The problem: You are asked to filter the data below and copy every line holding "xcount".

[Data extracted from a collection]
*** Begin section ***
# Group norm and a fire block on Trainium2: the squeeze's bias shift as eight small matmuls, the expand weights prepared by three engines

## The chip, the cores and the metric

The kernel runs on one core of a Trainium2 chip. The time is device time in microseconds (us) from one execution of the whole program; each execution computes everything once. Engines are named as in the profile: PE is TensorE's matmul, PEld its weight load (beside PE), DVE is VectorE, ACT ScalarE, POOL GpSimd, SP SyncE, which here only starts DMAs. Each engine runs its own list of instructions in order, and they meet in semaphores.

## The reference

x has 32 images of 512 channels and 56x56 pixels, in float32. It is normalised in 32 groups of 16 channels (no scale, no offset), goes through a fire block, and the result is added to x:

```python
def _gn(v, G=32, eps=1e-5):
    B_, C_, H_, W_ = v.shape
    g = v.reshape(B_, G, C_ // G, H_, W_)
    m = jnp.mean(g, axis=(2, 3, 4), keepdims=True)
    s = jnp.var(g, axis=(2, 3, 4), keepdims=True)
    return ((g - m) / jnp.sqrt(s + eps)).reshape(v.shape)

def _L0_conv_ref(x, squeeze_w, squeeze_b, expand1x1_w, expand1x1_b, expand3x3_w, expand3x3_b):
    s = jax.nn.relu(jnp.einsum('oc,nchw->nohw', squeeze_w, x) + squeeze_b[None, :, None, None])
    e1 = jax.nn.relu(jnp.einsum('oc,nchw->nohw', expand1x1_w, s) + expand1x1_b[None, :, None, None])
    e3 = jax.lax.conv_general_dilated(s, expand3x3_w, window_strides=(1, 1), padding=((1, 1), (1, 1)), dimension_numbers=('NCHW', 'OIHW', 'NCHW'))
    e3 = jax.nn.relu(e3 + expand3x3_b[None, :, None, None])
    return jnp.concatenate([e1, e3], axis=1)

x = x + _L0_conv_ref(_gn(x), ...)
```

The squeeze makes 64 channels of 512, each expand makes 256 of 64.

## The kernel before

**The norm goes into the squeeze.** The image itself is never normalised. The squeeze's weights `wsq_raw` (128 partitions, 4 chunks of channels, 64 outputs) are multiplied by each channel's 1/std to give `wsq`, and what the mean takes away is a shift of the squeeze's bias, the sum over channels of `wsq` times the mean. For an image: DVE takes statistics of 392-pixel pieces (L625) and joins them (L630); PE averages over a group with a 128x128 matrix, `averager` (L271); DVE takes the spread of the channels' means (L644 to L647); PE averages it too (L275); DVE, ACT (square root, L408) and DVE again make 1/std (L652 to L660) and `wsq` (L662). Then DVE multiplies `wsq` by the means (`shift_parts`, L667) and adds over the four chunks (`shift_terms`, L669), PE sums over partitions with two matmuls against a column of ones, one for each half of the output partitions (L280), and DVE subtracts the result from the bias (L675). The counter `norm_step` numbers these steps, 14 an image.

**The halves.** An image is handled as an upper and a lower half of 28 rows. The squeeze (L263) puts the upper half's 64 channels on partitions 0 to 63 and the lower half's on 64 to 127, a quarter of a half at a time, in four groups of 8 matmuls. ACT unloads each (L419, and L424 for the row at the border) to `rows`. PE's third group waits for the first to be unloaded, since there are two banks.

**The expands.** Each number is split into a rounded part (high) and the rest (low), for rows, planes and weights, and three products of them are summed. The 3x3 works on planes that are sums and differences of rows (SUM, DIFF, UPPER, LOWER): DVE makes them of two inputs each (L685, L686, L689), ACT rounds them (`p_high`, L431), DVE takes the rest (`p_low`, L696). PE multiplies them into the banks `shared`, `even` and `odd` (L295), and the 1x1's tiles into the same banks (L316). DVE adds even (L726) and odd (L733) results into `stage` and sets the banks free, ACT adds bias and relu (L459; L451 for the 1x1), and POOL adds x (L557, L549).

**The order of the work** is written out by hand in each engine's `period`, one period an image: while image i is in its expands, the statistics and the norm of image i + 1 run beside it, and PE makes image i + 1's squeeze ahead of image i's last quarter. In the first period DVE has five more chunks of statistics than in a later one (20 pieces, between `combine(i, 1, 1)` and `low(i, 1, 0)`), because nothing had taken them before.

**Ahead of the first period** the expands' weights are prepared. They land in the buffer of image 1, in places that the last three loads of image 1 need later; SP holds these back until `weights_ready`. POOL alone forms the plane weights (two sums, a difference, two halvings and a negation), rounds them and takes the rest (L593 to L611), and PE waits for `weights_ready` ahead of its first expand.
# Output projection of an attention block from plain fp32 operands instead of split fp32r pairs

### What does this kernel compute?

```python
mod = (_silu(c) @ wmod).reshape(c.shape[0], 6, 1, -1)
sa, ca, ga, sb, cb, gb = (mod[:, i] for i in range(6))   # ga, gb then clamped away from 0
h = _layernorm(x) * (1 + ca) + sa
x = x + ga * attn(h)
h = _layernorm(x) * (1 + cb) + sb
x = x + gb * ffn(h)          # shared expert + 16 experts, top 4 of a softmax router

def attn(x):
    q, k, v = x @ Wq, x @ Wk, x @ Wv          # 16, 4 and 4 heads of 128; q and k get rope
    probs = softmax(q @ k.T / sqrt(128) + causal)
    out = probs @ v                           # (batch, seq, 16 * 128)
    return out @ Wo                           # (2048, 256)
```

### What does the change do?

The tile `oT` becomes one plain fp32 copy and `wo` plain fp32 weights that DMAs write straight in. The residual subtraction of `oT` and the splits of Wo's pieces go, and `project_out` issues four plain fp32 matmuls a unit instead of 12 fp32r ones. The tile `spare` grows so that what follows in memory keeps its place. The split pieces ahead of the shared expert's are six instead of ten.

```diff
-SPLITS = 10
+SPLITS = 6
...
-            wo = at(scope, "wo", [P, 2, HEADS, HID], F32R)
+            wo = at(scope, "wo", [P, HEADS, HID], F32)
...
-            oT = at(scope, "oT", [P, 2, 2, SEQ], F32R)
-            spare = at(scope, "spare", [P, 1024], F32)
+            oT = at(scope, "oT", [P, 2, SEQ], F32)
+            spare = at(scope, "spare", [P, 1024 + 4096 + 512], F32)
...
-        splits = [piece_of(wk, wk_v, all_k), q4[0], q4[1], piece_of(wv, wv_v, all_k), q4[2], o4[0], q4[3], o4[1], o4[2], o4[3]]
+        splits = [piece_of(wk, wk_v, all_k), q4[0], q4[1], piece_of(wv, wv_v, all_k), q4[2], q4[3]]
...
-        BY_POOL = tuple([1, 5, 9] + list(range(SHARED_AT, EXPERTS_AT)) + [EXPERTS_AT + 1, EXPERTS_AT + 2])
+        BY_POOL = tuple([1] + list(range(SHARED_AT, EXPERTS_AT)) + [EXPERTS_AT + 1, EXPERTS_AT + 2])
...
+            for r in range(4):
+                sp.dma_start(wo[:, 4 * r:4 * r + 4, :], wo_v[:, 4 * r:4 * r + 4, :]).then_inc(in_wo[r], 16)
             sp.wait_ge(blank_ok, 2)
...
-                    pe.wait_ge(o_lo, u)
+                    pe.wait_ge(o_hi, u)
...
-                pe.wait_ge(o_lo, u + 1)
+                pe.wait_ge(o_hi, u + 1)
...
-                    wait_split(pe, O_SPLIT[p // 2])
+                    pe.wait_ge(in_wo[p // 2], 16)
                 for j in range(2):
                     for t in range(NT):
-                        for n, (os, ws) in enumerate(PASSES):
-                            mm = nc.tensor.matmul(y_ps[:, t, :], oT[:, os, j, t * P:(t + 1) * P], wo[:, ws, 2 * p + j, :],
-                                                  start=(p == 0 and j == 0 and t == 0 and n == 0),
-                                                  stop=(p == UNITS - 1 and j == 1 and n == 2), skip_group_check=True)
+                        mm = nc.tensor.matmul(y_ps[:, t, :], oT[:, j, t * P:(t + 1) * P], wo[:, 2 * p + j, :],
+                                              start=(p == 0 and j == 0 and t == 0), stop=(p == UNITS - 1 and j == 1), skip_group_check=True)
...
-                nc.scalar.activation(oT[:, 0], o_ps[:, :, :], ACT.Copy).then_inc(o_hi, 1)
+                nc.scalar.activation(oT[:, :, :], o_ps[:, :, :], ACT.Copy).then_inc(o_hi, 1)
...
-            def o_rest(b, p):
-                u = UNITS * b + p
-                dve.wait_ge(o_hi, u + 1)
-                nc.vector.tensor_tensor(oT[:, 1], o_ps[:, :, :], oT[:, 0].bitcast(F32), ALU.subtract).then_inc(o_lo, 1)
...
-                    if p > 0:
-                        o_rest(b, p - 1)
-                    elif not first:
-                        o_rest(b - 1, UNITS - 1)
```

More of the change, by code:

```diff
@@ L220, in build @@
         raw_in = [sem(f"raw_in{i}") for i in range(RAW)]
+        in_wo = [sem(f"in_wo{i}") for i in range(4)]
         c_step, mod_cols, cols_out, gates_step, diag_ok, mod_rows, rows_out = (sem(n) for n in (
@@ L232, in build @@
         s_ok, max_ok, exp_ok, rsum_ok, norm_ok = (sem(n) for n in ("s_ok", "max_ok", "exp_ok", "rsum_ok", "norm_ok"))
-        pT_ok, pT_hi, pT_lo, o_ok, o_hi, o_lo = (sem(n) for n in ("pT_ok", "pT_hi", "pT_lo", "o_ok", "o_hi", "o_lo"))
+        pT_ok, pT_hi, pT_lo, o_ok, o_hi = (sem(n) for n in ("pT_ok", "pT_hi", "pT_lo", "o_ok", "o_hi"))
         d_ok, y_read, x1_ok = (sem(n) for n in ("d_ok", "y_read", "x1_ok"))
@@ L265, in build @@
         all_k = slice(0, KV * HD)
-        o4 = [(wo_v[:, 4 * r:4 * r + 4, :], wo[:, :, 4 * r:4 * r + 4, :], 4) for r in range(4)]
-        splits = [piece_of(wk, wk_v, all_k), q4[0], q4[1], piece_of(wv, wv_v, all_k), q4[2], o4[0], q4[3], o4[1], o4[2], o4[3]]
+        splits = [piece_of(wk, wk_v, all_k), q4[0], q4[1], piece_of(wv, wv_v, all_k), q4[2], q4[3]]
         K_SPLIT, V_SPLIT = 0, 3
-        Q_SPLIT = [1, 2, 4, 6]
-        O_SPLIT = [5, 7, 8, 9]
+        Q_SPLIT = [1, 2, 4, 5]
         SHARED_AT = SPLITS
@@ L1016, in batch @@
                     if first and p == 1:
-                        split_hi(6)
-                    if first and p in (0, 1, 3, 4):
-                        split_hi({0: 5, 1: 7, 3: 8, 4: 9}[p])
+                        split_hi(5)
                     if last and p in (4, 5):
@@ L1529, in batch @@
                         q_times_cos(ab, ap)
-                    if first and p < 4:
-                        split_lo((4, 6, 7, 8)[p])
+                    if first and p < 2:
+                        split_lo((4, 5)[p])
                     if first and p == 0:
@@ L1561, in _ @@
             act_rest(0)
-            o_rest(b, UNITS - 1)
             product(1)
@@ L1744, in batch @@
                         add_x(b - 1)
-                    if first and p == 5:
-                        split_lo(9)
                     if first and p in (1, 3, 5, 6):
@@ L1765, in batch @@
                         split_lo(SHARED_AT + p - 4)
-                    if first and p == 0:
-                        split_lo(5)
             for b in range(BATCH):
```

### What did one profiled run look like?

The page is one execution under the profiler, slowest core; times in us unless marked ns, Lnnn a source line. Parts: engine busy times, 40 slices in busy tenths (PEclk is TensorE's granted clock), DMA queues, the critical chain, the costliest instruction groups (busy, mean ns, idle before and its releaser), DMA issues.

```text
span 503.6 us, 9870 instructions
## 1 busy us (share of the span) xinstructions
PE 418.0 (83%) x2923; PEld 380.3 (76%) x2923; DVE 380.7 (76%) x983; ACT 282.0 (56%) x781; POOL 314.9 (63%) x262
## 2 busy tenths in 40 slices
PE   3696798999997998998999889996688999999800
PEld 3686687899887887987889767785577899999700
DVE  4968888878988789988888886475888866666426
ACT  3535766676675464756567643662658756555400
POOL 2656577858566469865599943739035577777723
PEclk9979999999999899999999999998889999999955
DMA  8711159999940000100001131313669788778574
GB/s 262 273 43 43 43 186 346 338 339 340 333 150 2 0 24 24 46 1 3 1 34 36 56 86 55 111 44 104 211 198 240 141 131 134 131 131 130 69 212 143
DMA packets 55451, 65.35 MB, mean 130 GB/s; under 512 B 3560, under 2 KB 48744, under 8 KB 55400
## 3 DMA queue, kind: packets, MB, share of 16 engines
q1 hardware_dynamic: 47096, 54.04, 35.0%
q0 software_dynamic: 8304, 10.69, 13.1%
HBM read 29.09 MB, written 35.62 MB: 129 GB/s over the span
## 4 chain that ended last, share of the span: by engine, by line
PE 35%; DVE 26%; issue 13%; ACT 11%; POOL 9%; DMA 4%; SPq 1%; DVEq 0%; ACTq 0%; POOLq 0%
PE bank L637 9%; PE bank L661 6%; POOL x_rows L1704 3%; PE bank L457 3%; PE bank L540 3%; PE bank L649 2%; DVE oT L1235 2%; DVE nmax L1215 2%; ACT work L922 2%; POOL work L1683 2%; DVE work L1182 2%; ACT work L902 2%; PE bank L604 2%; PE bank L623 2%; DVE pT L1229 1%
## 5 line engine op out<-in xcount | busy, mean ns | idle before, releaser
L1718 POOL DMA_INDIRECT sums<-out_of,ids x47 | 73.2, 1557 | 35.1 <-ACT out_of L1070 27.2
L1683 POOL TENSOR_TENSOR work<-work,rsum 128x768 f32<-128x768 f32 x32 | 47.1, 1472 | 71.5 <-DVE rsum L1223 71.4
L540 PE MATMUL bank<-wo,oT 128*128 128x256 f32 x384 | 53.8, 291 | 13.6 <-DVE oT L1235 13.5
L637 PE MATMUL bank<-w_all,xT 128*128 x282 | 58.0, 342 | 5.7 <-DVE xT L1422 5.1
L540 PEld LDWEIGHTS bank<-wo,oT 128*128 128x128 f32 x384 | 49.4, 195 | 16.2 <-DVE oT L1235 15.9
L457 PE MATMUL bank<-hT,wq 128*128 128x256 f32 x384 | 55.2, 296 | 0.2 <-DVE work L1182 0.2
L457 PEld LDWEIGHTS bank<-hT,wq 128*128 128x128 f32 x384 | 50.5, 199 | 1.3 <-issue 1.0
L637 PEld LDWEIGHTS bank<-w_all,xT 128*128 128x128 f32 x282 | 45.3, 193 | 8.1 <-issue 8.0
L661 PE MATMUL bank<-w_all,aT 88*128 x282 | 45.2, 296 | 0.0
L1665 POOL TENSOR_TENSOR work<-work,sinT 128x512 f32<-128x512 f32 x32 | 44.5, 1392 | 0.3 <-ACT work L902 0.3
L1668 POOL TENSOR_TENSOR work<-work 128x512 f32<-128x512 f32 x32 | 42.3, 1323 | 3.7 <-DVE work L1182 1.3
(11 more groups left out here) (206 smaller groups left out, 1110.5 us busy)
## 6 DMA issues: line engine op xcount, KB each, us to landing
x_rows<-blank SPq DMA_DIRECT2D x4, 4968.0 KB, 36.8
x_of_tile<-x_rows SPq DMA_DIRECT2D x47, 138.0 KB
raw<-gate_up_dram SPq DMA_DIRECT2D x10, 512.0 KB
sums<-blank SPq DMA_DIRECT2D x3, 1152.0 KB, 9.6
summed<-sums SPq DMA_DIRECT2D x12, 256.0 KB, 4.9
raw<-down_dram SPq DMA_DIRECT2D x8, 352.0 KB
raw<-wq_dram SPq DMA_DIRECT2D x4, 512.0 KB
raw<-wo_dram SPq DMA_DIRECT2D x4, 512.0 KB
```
*** End section ***
Written reply:
## 5 line engine op out<-in xcount | busy, mean ns | idle before, releaser
## 6 DMA issues: line engine op xcount, KB each, us to landing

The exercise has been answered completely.